## What this task involves
From the records below, return every line containing the word "mean".
(Information provided begins)
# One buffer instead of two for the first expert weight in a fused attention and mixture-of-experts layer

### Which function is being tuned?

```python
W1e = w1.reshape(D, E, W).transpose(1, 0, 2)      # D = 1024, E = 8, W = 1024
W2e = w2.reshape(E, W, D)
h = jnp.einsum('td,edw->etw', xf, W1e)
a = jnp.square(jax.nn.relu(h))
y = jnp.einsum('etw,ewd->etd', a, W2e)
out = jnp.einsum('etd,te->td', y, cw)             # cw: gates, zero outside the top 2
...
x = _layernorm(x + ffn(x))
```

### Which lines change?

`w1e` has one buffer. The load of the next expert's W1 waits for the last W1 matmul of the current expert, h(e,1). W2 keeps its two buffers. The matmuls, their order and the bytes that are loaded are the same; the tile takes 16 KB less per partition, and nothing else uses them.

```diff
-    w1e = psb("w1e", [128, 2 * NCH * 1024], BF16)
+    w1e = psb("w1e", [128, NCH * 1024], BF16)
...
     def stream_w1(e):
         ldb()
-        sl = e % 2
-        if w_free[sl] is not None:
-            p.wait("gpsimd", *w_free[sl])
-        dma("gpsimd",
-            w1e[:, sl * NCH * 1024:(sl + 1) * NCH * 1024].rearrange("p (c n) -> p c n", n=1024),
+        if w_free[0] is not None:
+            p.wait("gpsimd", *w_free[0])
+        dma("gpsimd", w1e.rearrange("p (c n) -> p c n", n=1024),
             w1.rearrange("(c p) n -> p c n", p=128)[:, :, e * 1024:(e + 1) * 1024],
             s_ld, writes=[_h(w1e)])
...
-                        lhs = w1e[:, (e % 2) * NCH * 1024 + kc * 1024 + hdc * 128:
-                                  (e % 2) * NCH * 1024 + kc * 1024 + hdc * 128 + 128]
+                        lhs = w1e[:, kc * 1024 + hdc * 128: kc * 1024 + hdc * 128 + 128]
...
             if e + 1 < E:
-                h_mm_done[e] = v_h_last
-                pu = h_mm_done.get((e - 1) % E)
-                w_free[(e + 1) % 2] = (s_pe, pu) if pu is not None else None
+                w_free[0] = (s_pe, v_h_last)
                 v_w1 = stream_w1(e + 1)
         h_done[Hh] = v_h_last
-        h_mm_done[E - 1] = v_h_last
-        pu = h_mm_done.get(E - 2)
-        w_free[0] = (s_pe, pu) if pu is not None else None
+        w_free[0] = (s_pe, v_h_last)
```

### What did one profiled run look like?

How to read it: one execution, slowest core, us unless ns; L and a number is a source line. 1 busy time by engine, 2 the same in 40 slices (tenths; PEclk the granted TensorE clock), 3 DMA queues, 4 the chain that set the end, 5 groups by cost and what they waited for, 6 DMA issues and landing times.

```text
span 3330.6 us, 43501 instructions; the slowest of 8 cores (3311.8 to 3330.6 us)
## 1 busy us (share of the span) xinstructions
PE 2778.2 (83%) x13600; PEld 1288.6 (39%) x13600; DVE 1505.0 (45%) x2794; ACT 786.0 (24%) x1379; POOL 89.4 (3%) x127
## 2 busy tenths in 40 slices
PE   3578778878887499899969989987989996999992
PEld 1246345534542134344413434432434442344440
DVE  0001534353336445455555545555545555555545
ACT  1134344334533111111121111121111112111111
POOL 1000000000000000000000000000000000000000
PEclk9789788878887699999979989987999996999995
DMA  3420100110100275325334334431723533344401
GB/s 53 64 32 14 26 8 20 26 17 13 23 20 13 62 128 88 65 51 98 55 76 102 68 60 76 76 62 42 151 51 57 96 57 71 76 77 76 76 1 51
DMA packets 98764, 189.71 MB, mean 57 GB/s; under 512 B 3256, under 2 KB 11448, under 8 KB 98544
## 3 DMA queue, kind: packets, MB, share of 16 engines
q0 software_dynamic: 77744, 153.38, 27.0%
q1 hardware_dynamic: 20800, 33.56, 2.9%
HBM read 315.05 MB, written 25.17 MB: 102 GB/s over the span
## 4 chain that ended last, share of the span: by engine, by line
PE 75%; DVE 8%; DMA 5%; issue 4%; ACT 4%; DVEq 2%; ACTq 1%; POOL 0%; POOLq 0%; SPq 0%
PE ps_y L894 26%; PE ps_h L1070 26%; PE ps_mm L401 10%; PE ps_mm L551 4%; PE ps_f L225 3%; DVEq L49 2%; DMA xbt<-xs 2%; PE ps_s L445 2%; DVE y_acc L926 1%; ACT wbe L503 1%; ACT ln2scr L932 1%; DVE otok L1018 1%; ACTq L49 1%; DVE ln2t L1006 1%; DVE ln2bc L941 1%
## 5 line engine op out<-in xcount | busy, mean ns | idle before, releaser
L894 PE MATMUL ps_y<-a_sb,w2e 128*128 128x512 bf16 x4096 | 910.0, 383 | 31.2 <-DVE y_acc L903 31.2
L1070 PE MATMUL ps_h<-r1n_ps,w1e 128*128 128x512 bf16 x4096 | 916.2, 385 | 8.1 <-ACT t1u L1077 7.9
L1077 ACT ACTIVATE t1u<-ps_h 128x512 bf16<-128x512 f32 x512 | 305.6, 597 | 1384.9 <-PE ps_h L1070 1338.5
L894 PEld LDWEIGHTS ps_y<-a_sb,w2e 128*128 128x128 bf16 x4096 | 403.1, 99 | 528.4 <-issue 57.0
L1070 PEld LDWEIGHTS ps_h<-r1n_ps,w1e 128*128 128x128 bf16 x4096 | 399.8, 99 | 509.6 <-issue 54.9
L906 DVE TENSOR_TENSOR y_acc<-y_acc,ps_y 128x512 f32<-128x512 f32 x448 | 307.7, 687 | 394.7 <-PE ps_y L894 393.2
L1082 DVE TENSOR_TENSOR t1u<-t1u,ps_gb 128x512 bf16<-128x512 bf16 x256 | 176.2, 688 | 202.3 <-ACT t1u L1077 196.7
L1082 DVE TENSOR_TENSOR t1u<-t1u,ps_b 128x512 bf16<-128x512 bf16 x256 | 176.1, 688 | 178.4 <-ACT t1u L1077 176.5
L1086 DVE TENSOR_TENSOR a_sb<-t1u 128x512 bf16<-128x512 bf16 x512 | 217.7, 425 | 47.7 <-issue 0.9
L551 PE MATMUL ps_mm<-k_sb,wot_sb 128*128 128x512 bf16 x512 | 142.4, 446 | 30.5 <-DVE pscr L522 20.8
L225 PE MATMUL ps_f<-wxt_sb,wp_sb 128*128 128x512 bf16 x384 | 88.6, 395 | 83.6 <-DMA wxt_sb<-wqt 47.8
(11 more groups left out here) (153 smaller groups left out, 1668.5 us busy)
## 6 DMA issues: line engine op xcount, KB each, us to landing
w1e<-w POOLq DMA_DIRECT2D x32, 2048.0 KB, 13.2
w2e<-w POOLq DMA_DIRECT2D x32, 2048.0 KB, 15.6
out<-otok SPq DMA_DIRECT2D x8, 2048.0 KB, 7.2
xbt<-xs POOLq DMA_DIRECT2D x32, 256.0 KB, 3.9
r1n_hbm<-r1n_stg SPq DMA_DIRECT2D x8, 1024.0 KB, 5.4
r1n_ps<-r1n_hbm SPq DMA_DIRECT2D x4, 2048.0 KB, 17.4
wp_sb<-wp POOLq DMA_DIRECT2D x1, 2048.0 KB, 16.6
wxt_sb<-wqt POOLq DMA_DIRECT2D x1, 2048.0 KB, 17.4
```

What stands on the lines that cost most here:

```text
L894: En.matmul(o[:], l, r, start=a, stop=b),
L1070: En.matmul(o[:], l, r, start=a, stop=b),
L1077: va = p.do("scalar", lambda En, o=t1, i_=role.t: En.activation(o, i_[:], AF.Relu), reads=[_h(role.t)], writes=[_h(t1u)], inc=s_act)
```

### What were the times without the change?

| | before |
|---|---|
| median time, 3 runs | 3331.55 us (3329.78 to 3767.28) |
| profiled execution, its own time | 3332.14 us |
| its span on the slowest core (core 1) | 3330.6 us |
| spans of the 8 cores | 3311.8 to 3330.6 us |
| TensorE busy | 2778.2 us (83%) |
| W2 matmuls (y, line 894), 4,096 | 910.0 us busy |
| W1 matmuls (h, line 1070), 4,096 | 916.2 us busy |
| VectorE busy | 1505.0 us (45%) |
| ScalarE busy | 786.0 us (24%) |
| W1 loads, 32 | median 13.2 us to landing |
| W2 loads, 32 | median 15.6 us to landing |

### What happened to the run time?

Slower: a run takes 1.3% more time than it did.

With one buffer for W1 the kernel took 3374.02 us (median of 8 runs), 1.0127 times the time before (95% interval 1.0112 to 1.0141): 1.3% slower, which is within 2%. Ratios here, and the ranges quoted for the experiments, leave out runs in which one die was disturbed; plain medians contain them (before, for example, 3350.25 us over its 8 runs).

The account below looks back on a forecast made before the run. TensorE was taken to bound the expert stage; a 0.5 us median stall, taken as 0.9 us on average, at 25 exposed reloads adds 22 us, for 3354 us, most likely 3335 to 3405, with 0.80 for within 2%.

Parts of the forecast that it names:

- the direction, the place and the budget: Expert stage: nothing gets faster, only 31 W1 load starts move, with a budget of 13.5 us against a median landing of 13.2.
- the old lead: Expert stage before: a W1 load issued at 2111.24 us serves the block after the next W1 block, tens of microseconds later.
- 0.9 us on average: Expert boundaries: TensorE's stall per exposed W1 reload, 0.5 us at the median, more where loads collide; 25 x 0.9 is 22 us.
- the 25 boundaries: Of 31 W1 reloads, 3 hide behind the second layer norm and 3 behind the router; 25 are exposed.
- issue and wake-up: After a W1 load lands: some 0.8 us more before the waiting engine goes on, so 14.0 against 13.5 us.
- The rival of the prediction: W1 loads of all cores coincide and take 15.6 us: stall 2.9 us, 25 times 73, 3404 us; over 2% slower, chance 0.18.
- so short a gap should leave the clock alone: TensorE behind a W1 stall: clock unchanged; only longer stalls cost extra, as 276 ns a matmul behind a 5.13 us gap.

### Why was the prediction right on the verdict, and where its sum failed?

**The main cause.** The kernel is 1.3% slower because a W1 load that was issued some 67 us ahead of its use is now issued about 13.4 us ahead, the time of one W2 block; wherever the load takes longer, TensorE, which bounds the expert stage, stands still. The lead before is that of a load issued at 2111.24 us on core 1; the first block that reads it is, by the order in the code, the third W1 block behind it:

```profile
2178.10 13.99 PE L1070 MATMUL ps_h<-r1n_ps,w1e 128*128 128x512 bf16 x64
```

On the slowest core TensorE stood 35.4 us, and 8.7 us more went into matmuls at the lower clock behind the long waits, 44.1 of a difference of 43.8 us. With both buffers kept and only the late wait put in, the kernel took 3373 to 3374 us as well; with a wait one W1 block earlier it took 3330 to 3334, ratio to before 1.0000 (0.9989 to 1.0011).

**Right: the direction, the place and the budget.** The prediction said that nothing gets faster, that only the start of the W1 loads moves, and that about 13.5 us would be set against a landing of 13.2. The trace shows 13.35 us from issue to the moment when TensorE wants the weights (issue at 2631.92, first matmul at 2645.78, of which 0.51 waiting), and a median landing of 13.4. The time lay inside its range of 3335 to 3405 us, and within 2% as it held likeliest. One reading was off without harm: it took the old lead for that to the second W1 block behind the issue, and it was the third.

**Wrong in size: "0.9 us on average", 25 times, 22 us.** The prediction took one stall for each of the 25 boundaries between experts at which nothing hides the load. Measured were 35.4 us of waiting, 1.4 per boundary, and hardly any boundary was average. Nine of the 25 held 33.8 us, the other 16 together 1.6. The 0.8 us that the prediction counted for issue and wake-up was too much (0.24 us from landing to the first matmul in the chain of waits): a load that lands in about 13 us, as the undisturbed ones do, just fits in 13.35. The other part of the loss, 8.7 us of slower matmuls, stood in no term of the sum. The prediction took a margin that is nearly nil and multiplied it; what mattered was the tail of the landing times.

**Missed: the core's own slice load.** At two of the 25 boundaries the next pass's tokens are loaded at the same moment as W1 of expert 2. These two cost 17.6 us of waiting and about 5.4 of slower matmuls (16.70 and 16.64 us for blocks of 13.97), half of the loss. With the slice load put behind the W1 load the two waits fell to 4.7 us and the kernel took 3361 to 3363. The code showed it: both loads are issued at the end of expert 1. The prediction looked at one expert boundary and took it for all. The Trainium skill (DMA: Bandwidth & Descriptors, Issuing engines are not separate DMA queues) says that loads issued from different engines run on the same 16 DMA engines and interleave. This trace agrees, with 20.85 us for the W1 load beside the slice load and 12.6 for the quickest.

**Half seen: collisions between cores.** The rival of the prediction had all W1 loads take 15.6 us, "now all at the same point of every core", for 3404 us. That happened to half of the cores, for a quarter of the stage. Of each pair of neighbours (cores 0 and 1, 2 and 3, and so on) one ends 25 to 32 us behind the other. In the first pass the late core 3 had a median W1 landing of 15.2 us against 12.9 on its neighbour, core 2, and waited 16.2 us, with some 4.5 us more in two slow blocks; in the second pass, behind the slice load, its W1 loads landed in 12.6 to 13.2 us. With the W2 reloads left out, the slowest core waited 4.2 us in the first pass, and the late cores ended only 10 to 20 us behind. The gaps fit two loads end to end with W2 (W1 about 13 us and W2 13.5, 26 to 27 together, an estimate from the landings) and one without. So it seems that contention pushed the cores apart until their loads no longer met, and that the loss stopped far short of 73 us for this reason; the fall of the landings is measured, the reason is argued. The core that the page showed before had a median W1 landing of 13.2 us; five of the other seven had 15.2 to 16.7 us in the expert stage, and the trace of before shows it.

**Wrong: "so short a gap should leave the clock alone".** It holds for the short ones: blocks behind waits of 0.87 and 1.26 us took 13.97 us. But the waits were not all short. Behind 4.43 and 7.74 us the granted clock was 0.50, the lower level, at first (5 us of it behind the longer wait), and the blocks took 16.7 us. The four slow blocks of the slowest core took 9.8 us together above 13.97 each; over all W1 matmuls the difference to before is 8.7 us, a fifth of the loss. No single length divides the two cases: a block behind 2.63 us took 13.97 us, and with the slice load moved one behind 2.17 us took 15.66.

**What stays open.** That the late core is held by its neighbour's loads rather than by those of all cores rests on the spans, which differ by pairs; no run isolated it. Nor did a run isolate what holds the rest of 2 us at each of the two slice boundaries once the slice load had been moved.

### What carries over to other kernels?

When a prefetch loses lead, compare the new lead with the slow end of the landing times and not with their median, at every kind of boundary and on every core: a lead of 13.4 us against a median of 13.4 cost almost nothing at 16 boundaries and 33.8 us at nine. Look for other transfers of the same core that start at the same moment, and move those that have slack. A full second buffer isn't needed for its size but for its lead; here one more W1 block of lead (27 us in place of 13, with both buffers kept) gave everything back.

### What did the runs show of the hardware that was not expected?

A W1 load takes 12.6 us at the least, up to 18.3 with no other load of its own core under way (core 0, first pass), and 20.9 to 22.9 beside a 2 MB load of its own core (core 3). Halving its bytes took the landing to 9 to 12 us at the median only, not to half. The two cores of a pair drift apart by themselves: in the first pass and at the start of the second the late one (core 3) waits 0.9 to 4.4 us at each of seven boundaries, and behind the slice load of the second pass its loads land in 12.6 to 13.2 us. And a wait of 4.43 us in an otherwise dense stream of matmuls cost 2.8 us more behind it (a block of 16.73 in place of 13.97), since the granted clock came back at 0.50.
(Information provided ends)
## Reply
DMA packets 98764, 189.71 MB, mean 57 GB/s; under 512 B 3256, under 2 KB 11448, under 8 KB 98544
## 5 line engine op out<-in xcount | busy, mean ns | idle before, releaser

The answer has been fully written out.